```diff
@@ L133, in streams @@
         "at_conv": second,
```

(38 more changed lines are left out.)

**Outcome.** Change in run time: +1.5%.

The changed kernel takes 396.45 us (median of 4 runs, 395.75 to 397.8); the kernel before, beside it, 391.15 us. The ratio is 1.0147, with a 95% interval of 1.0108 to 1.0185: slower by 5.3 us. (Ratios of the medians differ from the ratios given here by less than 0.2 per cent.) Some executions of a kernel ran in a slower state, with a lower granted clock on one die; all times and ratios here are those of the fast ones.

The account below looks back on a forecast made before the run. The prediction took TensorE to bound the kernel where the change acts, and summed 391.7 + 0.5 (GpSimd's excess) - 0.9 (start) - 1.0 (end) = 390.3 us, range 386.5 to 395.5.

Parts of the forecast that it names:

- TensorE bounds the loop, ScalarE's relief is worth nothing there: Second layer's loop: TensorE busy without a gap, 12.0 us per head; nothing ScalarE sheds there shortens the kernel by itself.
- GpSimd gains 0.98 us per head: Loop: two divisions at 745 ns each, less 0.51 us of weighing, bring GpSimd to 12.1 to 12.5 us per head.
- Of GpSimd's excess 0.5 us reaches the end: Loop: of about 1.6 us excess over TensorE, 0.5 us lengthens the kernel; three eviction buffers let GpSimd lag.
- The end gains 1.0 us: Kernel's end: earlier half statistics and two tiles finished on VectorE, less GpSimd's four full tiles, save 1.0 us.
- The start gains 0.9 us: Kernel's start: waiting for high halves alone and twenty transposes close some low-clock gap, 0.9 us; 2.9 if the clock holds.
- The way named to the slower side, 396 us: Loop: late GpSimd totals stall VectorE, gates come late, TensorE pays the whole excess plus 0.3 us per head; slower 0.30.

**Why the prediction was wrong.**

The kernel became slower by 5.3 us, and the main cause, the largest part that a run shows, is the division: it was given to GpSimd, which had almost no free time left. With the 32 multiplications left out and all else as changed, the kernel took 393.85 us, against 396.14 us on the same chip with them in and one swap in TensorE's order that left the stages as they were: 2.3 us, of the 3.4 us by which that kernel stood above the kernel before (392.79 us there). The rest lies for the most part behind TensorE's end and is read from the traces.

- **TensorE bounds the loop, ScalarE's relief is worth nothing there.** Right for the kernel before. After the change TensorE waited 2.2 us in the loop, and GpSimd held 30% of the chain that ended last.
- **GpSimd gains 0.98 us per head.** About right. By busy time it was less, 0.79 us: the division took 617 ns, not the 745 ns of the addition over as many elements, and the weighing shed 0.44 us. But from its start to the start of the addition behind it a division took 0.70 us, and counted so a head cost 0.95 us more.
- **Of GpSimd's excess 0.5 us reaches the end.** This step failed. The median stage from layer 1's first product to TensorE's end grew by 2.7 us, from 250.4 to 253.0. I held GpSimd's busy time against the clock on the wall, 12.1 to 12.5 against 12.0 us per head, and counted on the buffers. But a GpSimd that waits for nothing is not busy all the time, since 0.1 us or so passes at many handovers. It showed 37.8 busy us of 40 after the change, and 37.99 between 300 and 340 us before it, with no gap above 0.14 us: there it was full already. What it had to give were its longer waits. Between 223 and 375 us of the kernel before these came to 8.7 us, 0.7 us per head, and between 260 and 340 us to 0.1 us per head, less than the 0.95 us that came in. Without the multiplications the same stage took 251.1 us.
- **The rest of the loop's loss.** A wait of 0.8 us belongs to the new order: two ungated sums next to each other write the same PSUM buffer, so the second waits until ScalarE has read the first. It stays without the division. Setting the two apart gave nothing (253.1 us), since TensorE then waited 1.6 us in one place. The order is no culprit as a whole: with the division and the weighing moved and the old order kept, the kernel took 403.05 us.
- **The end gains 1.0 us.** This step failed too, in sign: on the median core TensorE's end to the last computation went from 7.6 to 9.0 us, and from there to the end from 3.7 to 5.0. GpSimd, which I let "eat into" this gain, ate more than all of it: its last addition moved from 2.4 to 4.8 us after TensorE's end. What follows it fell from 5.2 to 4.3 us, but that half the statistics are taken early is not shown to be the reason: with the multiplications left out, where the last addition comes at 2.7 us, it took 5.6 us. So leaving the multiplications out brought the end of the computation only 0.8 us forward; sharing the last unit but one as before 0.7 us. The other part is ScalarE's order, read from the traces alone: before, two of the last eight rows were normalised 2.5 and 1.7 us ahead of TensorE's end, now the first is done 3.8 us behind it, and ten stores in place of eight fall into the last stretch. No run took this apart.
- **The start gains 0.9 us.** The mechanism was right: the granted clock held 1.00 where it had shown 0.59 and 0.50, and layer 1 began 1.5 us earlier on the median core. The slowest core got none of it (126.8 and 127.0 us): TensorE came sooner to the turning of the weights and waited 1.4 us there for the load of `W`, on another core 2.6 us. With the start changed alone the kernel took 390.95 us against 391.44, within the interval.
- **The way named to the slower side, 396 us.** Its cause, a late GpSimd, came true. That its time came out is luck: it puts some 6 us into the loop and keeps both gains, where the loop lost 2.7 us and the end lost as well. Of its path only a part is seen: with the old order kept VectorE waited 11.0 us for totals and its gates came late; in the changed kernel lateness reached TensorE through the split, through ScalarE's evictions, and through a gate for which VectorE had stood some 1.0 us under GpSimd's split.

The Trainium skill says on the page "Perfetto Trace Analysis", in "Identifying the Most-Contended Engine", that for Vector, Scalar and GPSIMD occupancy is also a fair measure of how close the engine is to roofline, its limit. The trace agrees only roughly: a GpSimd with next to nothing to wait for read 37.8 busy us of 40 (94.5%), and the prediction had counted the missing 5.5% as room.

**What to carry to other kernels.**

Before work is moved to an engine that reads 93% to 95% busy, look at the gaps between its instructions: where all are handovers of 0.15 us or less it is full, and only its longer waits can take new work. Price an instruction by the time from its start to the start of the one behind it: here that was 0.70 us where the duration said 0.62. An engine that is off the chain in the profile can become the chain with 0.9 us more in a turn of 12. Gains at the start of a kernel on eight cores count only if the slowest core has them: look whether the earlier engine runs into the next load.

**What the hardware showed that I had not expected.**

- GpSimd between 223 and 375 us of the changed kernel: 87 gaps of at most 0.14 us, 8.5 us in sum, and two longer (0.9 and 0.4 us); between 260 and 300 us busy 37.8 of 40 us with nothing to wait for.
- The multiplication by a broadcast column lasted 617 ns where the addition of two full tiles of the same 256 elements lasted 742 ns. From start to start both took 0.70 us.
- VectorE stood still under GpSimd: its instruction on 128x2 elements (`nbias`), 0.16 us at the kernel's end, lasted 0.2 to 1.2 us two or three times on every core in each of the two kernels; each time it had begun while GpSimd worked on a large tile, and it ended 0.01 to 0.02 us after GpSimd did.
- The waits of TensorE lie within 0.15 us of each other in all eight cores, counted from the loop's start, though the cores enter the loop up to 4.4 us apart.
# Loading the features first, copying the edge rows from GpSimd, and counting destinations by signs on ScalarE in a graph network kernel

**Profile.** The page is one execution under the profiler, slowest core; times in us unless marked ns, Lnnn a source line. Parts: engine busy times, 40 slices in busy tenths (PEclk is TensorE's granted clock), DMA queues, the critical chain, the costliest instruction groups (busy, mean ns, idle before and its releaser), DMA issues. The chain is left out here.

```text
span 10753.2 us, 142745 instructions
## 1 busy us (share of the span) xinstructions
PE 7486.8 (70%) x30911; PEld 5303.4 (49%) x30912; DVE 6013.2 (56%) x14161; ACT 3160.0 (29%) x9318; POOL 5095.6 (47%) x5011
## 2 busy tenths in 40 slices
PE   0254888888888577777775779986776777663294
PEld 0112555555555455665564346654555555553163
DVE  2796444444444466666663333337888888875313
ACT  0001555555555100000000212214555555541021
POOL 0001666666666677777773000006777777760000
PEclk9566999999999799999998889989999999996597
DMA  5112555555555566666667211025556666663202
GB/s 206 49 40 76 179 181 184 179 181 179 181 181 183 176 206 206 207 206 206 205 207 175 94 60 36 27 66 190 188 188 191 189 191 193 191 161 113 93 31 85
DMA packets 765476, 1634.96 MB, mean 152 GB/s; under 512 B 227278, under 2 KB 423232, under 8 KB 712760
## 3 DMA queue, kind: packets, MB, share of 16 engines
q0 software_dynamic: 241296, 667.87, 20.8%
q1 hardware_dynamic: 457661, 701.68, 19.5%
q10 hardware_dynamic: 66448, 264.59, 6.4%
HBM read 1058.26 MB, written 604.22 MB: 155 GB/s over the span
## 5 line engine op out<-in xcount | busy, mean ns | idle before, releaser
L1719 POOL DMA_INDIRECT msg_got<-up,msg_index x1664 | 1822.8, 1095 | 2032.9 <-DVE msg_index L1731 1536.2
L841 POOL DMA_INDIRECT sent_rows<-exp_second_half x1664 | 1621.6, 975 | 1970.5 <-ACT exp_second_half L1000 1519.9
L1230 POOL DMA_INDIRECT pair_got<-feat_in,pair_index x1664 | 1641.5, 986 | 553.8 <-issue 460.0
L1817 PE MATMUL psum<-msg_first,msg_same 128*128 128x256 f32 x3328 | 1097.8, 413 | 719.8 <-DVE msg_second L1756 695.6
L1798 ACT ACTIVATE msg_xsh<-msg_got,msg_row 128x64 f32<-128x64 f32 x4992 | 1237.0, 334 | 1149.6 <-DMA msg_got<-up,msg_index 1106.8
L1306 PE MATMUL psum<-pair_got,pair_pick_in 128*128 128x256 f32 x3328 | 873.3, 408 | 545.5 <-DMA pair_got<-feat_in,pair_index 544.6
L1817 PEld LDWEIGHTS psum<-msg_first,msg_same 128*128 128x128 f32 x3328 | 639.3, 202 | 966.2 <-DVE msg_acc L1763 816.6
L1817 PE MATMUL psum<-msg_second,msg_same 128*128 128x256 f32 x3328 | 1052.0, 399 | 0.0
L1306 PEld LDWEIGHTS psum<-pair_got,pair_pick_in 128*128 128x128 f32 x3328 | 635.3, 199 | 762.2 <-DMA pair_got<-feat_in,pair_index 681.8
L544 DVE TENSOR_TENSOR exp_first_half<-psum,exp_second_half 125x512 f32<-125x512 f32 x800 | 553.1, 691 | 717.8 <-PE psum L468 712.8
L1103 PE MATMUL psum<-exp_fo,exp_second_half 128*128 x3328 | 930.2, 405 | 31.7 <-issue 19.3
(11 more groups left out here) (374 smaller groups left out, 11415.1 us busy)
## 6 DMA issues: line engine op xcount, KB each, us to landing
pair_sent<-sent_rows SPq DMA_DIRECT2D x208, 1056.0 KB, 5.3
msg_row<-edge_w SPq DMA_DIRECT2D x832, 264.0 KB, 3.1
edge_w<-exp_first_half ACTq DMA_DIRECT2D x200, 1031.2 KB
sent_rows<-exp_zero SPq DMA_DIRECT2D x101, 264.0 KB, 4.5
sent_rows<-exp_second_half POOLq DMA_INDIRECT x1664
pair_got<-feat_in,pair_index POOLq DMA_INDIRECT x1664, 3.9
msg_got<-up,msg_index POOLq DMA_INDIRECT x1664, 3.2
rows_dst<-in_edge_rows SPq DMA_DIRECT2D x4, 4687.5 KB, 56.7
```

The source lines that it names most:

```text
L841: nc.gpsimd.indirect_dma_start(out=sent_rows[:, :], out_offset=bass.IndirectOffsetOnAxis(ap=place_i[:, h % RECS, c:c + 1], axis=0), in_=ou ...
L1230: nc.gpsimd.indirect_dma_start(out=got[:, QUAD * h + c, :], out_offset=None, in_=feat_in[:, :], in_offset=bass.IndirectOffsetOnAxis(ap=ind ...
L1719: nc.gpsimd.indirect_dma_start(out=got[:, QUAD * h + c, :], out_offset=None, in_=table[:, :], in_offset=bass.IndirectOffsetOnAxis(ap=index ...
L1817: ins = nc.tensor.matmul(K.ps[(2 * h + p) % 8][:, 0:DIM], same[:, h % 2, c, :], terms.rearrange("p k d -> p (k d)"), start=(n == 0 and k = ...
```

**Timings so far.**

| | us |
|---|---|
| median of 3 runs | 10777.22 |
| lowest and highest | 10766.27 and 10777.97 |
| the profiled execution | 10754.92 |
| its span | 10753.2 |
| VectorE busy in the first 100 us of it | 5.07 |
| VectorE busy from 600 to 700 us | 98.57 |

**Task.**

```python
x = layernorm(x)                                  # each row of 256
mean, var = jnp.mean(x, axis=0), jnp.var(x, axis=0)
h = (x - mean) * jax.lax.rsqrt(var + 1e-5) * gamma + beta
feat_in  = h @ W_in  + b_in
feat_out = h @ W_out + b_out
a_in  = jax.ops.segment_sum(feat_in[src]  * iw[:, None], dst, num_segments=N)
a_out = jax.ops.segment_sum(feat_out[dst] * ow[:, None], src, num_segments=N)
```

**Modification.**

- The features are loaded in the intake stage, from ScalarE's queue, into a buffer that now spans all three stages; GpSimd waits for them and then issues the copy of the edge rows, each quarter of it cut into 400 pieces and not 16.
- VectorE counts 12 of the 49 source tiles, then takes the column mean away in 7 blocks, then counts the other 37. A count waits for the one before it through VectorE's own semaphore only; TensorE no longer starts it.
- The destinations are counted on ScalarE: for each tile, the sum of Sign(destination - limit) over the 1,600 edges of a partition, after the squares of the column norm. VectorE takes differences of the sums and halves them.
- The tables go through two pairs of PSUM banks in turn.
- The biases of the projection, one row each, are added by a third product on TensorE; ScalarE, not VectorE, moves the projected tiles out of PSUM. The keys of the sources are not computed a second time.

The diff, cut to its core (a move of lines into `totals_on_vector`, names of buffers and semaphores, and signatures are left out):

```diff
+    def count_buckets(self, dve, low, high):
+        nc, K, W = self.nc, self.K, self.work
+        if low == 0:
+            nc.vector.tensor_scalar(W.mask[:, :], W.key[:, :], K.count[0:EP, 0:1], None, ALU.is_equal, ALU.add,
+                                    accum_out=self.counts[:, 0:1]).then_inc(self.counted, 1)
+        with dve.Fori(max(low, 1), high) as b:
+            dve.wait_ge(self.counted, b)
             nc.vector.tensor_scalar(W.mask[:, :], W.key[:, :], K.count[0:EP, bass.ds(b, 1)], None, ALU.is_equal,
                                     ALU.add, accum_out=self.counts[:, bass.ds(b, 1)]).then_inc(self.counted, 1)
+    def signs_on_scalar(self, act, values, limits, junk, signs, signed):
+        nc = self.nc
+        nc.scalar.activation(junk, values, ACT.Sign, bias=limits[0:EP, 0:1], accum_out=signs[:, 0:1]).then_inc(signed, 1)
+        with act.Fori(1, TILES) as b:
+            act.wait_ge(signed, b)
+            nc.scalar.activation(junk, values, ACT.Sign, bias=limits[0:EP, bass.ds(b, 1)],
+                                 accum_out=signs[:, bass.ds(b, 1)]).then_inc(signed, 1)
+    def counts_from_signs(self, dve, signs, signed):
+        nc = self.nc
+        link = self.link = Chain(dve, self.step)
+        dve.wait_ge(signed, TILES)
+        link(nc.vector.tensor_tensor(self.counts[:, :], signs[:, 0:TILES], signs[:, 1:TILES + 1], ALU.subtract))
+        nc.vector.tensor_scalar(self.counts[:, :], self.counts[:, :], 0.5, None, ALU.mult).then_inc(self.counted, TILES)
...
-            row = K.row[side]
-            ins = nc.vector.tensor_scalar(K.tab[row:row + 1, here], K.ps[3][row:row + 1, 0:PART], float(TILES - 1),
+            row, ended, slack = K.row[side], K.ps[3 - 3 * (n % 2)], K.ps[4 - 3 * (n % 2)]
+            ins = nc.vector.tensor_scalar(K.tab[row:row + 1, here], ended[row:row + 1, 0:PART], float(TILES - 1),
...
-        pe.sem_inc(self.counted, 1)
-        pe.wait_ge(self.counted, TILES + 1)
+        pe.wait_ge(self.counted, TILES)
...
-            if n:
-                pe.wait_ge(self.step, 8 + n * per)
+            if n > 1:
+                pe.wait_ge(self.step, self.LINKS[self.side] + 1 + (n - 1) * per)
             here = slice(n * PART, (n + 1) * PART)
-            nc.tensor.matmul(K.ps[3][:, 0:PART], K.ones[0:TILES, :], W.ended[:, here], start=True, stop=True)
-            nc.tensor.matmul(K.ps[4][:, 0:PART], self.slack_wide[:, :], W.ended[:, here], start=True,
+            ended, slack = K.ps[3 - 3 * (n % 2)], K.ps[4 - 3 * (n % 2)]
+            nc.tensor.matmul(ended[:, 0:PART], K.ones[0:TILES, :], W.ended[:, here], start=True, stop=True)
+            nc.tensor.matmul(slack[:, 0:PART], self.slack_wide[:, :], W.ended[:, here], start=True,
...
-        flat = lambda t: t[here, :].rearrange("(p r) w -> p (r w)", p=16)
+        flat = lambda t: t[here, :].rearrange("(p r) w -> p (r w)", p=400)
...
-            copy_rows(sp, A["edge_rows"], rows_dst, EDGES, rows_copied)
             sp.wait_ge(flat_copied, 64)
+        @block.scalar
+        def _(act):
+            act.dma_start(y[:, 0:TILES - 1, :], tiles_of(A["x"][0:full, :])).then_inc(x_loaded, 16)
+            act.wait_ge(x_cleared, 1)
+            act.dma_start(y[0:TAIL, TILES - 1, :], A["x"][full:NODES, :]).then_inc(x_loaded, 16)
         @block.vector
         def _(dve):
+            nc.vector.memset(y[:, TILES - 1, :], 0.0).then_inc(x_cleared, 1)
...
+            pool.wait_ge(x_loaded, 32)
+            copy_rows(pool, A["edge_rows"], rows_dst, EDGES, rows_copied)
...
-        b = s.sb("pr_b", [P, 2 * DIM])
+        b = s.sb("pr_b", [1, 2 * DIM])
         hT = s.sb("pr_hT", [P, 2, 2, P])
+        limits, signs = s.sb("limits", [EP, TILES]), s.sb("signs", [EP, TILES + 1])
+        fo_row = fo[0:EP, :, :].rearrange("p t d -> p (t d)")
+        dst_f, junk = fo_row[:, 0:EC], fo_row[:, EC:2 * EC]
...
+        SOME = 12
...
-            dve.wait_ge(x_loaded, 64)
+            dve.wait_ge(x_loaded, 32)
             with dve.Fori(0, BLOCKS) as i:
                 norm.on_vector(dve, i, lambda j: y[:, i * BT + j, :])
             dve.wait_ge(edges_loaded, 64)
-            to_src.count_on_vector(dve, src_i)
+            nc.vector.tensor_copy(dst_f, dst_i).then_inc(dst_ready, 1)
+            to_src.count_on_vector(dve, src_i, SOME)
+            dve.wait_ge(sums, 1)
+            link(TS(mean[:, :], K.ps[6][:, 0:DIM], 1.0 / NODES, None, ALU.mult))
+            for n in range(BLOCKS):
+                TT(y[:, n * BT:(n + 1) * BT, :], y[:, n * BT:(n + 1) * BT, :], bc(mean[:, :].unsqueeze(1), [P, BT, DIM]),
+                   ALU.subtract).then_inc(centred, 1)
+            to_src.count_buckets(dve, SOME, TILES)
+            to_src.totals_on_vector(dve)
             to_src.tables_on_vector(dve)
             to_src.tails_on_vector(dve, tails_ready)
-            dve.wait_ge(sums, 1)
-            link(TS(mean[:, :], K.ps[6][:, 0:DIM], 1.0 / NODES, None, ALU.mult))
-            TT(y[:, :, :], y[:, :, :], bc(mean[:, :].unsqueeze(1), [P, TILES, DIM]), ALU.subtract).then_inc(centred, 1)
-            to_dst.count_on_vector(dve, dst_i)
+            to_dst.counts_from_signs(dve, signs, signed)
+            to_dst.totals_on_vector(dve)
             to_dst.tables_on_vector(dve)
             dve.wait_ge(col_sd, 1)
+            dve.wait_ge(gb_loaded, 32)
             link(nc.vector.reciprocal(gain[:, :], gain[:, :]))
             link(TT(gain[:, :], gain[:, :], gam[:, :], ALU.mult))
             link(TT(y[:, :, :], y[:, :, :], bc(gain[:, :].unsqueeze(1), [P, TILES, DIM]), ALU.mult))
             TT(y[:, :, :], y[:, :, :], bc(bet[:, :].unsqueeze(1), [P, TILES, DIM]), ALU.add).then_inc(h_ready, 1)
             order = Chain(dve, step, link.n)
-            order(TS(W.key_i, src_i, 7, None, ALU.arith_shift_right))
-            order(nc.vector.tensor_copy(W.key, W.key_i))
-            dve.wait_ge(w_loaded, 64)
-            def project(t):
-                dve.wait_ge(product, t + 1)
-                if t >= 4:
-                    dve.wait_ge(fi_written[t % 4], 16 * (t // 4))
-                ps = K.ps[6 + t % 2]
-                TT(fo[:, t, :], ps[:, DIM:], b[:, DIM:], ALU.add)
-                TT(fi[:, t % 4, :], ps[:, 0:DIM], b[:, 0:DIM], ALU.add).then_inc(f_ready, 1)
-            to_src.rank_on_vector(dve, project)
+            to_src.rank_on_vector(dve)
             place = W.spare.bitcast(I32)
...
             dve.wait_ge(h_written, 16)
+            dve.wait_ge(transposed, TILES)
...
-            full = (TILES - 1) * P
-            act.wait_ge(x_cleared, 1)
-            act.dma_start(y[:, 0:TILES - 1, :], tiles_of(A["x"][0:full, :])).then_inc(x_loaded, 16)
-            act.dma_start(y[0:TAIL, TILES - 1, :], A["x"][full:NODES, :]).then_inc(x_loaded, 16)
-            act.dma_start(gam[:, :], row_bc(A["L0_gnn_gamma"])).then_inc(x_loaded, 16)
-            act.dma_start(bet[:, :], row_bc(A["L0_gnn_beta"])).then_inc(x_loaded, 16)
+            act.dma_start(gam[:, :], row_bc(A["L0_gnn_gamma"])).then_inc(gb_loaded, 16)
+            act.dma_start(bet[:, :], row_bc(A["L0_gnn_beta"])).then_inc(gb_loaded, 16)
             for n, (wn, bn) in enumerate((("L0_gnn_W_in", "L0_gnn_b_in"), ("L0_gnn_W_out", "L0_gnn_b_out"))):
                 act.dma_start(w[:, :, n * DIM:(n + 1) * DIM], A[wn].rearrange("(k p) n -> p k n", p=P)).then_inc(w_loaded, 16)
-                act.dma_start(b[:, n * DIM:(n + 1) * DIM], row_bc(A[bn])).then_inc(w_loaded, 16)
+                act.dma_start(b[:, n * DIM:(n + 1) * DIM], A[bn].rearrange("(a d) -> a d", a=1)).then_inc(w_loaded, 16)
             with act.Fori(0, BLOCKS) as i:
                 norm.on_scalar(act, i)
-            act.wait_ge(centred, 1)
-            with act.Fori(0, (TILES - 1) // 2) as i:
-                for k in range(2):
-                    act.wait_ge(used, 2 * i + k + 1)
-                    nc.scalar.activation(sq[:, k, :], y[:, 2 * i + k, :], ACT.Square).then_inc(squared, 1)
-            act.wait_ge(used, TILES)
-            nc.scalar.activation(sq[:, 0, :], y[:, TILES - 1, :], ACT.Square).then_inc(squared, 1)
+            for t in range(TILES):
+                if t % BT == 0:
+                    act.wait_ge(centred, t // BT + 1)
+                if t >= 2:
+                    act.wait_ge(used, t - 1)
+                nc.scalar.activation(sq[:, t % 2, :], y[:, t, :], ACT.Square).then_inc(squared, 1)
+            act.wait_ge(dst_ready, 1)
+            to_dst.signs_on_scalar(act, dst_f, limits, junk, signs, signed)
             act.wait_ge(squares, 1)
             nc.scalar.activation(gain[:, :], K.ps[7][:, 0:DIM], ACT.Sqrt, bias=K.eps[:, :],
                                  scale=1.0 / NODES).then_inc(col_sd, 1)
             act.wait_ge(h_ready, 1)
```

TO DO: Among the lines above, find the one with "(38 more changed lines are left out.)" and the one with "Parts of the". Quote both and everything between them, exactly.

RESULT FOR THIS TASK:
(38 more changed lines are left out.)

**Outcome.** Change in run time: +1.5%.

The changed kernel takes 396.45 us (median of 4 runs, 395.75 to 397.8); the kernel before, beside it, 391.15 us. The ratio is 1.0147, with a 95% interval of 1.0108 to 1.0185: slower by 5.3 us. (Ratios of the medians differ from the ratios given here by less than 0.2 per cent.) Some executions of a kernel ran in a slower state, with a lower granted clock on one die; all times and ratios here are those of the fast ones.

The account below looks back on a forecast made before the run. The prediction took TensorE to bound the kernel where the change acts, and summed 391.7 + 0.5 (GpSimd's excess) - 0.9 (start) - 1.0 (end) = 390.3 us, range 386.5 to 395.5.

Parts of the forecast that it names:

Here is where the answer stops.